Exercise details:
Search the material below for the string "sins". Return every line that holds it.

Information shown:
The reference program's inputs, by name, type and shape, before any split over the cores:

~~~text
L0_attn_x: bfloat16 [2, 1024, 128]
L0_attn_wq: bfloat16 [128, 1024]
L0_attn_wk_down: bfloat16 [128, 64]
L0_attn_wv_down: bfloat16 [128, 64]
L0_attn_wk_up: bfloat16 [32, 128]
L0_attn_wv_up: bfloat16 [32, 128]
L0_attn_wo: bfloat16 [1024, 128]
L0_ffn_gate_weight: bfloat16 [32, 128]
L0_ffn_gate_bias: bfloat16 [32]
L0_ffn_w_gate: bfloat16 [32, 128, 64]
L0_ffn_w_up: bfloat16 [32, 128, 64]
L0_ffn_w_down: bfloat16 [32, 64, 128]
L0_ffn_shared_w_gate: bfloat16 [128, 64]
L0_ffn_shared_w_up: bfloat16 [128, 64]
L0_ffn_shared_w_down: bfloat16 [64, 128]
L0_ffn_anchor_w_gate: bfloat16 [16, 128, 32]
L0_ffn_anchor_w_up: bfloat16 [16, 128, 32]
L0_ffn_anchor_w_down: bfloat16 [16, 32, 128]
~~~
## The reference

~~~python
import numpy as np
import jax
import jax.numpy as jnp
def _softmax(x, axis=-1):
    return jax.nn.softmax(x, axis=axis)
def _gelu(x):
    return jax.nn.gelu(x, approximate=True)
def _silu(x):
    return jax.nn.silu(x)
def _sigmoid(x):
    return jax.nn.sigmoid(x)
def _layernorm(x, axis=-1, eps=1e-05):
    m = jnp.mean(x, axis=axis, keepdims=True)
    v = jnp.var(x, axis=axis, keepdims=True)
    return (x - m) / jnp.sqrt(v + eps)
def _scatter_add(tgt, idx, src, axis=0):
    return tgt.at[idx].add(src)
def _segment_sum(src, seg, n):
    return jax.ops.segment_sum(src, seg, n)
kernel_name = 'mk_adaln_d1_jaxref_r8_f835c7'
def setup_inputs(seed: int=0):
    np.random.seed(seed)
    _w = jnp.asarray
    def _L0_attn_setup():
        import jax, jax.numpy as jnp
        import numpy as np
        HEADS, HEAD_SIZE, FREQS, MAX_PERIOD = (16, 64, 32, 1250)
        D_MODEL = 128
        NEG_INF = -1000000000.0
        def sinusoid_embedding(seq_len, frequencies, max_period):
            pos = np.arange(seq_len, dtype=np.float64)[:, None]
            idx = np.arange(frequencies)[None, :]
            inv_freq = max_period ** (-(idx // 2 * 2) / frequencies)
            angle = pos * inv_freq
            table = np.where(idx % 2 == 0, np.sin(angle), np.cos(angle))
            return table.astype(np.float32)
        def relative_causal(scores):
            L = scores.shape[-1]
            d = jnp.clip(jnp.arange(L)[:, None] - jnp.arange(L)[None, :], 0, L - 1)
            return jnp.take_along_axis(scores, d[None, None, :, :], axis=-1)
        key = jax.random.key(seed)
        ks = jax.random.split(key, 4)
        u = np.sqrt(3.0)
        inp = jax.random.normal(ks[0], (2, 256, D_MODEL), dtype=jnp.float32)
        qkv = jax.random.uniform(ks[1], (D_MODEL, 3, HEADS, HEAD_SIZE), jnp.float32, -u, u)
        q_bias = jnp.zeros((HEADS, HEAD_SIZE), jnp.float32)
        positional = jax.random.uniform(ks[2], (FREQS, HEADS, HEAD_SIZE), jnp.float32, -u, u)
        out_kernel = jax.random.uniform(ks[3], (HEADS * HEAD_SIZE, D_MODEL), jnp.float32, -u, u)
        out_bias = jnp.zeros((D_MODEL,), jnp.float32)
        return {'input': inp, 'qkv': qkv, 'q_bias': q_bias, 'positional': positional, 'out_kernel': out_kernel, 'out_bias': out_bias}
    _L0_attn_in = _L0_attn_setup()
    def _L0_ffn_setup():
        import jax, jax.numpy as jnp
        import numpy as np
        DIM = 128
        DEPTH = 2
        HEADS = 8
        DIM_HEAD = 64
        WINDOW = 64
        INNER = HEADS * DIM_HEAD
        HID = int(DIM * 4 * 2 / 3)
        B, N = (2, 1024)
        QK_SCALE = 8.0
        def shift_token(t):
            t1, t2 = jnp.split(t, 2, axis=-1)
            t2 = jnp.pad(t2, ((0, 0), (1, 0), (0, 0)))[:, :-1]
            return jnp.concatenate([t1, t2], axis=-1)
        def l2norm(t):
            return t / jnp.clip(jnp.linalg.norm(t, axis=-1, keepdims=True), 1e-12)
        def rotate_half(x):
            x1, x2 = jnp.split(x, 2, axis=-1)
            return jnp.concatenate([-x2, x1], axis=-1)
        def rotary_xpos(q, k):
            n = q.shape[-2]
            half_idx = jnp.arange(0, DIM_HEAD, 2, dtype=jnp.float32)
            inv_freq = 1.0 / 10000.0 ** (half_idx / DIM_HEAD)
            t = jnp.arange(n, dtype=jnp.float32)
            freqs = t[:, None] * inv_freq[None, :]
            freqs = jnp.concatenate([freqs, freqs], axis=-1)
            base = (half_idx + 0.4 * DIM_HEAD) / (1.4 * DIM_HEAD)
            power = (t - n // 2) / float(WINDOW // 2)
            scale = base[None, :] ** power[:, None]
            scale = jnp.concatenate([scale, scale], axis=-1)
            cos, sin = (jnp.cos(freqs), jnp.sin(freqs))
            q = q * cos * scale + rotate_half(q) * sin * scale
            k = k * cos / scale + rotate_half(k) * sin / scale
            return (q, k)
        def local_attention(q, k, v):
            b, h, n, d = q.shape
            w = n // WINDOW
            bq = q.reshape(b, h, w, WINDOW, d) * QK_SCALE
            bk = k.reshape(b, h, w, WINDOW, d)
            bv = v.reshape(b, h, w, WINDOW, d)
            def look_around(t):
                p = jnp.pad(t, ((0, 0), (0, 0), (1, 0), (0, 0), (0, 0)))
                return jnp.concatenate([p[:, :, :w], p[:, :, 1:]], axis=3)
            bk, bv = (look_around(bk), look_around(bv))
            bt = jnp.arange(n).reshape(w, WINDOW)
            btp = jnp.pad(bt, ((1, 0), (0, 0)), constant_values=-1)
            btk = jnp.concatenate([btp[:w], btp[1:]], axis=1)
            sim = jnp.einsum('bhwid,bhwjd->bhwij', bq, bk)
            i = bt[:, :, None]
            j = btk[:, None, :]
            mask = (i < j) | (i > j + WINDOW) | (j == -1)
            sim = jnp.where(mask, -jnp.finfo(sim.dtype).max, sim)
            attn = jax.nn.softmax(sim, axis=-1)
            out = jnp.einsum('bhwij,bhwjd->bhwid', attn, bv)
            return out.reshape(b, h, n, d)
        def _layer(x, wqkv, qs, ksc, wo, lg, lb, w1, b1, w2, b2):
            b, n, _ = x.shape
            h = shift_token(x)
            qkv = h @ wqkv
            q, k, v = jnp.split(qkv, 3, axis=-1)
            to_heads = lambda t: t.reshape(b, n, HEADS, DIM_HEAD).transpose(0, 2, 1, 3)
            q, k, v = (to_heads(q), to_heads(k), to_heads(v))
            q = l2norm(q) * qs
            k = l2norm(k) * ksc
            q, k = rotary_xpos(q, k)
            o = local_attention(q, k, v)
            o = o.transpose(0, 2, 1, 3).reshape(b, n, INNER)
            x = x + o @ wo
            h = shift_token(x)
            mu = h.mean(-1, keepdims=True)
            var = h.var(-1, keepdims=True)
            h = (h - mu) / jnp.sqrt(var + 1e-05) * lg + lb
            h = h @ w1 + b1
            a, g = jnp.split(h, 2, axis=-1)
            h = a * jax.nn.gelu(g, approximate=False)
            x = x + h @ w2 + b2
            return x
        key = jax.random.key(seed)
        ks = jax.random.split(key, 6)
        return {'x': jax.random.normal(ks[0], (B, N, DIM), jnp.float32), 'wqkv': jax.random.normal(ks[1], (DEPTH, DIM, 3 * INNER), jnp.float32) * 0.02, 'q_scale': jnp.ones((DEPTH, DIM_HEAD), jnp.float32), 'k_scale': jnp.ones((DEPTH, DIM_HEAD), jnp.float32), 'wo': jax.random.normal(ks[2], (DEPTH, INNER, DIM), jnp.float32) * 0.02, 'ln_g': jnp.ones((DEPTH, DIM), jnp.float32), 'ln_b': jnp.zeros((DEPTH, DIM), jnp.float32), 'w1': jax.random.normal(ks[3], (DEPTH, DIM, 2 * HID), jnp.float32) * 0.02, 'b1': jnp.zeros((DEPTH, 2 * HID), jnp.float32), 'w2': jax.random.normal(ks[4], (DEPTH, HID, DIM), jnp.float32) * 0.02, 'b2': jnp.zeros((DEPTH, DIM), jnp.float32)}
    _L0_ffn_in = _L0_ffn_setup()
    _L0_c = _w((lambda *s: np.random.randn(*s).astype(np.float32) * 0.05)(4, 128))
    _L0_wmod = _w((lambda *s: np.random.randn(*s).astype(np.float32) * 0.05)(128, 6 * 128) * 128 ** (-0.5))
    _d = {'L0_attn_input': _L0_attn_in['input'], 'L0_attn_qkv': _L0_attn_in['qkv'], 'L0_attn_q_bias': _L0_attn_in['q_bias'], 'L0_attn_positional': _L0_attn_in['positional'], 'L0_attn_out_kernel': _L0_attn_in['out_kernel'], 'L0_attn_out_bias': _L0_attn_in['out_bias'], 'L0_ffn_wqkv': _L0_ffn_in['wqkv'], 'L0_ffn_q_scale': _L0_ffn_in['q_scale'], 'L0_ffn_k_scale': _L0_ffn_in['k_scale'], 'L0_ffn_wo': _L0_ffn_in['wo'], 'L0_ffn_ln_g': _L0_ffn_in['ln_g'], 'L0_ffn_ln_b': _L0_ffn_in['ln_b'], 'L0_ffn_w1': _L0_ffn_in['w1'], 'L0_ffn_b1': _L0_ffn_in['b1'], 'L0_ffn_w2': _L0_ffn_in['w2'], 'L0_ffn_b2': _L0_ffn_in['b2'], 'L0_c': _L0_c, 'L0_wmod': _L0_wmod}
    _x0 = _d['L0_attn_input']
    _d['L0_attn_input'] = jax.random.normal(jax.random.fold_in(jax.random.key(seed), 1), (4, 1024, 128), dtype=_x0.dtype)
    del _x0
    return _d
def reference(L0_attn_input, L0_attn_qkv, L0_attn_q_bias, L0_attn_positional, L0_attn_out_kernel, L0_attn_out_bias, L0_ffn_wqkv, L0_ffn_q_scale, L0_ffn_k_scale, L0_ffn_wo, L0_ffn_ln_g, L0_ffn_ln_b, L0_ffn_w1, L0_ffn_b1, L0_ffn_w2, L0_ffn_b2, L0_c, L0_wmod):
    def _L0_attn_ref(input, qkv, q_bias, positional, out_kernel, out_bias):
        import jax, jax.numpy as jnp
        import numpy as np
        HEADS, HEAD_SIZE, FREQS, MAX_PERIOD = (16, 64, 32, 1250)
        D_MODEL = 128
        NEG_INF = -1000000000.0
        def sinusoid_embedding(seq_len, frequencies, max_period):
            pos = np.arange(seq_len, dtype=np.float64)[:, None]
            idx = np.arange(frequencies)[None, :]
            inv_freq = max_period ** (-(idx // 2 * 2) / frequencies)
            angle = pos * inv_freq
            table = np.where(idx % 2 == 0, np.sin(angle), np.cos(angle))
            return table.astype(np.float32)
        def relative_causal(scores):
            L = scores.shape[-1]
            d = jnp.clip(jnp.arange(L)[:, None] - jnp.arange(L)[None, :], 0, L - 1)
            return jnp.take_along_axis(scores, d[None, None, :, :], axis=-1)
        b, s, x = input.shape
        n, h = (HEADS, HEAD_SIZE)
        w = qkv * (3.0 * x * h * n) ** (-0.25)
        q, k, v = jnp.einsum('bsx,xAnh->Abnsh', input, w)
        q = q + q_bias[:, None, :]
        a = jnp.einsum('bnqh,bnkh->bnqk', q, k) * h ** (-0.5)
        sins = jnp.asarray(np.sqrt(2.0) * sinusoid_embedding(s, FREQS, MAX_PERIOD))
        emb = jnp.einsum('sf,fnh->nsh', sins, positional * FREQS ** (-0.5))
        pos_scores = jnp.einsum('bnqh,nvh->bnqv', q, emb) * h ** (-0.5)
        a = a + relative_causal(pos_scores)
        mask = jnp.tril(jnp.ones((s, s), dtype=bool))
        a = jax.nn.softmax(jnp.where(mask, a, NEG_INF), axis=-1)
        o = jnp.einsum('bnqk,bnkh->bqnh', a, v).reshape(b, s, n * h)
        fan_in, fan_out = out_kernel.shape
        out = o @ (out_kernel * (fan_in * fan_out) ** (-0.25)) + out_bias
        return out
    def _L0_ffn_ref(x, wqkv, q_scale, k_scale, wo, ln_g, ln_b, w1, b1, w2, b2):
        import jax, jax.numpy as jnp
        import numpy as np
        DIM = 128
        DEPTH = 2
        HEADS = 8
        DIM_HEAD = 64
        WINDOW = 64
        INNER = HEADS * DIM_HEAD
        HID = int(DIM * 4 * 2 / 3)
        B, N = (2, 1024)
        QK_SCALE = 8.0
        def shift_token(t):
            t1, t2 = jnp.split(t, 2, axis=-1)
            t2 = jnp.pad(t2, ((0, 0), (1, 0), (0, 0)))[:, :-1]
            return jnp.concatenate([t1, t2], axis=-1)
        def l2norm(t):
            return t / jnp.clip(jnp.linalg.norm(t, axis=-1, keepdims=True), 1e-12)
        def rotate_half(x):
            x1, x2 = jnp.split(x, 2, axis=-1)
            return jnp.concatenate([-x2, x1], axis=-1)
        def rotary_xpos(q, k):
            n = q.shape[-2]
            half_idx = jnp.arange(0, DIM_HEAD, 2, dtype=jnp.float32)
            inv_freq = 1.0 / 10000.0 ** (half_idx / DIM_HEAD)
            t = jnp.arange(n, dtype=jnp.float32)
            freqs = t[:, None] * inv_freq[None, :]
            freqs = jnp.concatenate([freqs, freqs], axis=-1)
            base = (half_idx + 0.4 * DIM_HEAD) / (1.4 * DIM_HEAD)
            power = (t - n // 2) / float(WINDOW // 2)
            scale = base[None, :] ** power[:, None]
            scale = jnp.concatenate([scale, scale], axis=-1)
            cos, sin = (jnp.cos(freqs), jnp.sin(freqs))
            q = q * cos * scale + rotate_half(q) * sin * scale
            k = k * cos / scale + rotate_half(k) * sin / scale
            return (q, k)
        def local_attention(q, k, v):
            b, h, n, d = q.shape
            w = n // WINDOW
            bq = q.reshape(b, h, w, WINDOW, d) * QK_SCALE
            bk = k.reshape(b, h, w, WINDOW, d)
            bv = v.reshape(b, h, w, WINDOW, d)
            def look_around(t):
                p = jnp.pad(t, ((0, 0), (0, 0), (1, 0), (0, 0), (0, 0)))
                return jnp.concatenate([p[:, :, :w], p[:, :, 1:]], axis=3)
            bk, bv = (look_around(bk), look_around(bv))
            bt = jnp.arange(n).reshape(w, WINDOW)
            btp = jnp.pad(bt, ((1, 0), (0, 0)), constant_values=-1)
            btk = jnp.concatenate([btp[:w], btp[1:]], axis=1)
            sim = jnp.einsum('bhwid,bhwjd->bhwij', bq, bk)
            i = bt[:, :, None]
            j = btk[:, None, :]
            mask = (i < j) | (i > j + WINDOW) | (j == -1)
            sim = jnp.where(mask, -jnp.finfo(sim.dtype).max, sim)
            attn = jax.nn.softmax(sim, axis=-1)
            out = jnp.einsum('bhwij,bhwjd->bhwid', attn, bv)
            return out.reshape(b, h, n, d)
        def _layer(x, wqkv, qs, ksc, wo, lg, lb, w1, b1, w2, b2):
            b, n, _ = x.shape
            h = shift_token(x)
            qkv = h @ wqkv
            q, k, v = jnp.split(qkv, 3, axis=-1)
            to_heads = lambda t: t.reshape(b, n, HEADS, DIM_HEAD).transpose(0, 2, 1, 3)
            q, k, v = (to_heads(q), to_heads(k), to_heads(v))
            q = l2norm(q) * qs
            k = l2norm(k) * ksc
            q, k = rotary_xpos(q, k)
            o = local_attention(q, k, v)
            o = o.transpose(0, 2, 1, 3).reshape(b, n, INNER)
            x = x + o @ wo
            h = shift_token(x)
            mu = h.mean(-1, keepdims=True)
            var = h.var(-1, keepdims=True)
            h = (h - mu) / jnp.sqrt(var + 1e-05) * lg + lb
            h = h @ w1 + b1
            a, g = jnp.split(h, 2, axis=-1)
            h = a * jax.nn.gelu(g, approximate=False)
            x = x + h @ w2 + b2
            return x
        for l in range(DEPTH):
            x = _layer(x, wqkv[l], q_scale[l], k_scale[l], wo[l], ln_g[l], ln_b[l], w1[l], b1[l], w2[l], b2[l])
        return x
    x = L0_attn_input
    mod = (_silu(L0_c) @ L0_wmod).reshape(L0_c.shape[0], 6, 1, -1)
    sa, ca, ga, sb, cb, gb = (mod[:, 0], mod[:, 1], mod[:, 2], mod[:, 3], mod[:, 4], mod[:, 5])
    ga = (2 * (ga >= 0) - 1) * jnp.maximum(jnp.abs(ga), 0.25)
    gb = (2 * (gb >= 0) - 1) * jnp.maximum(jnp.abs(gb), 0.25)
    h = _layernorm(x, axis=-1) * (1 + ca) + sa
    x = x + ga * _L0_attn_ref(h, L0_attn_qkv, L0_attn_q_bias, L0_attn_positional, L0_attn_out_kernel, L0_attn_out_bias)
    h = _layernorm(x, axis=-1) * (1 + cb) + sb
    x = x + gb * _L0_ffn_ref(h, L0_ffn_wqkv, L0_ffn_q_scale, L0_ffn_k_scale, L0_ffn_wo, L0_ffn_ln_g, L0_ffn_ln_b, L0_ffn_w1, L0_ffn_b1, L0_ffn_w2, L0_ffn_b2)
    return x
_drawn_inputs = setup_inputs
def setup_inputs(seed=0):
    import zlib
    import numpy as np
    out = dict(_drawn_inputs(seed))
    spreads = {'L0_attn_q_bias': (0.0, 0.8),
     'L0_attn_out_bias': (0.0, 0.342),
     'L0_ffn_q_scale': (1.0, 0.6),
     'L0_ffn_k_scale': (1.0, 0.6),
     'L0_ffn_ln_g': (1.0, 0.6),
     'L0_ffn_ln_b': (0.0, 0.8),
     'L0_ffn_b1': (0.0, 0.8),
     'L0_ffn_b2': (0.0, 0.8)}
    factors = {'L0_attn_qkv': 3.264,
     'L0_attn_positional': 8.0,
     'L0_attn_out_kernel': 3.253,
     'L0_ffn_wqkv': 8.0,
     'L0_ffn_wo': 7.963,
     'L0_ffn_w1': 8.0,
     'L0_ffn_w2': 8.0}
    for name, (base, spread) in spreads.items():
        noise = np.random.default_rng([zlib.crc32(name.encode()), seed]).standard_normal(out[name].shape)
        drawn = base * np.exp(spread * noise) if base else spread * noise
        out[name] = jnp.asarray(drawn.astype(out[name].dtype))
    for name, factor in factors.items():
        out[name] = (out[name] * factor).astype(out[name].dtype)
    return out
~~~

Result of the task:
        sins = jnp.asarray(np.sqrt(2.0) * sinusoid_embedding(s, FREQS, MAX_PERIOD))
        emb = jnp.einsum('sf,fnh->nsh', sins, positional * FREQS ** (-0.5))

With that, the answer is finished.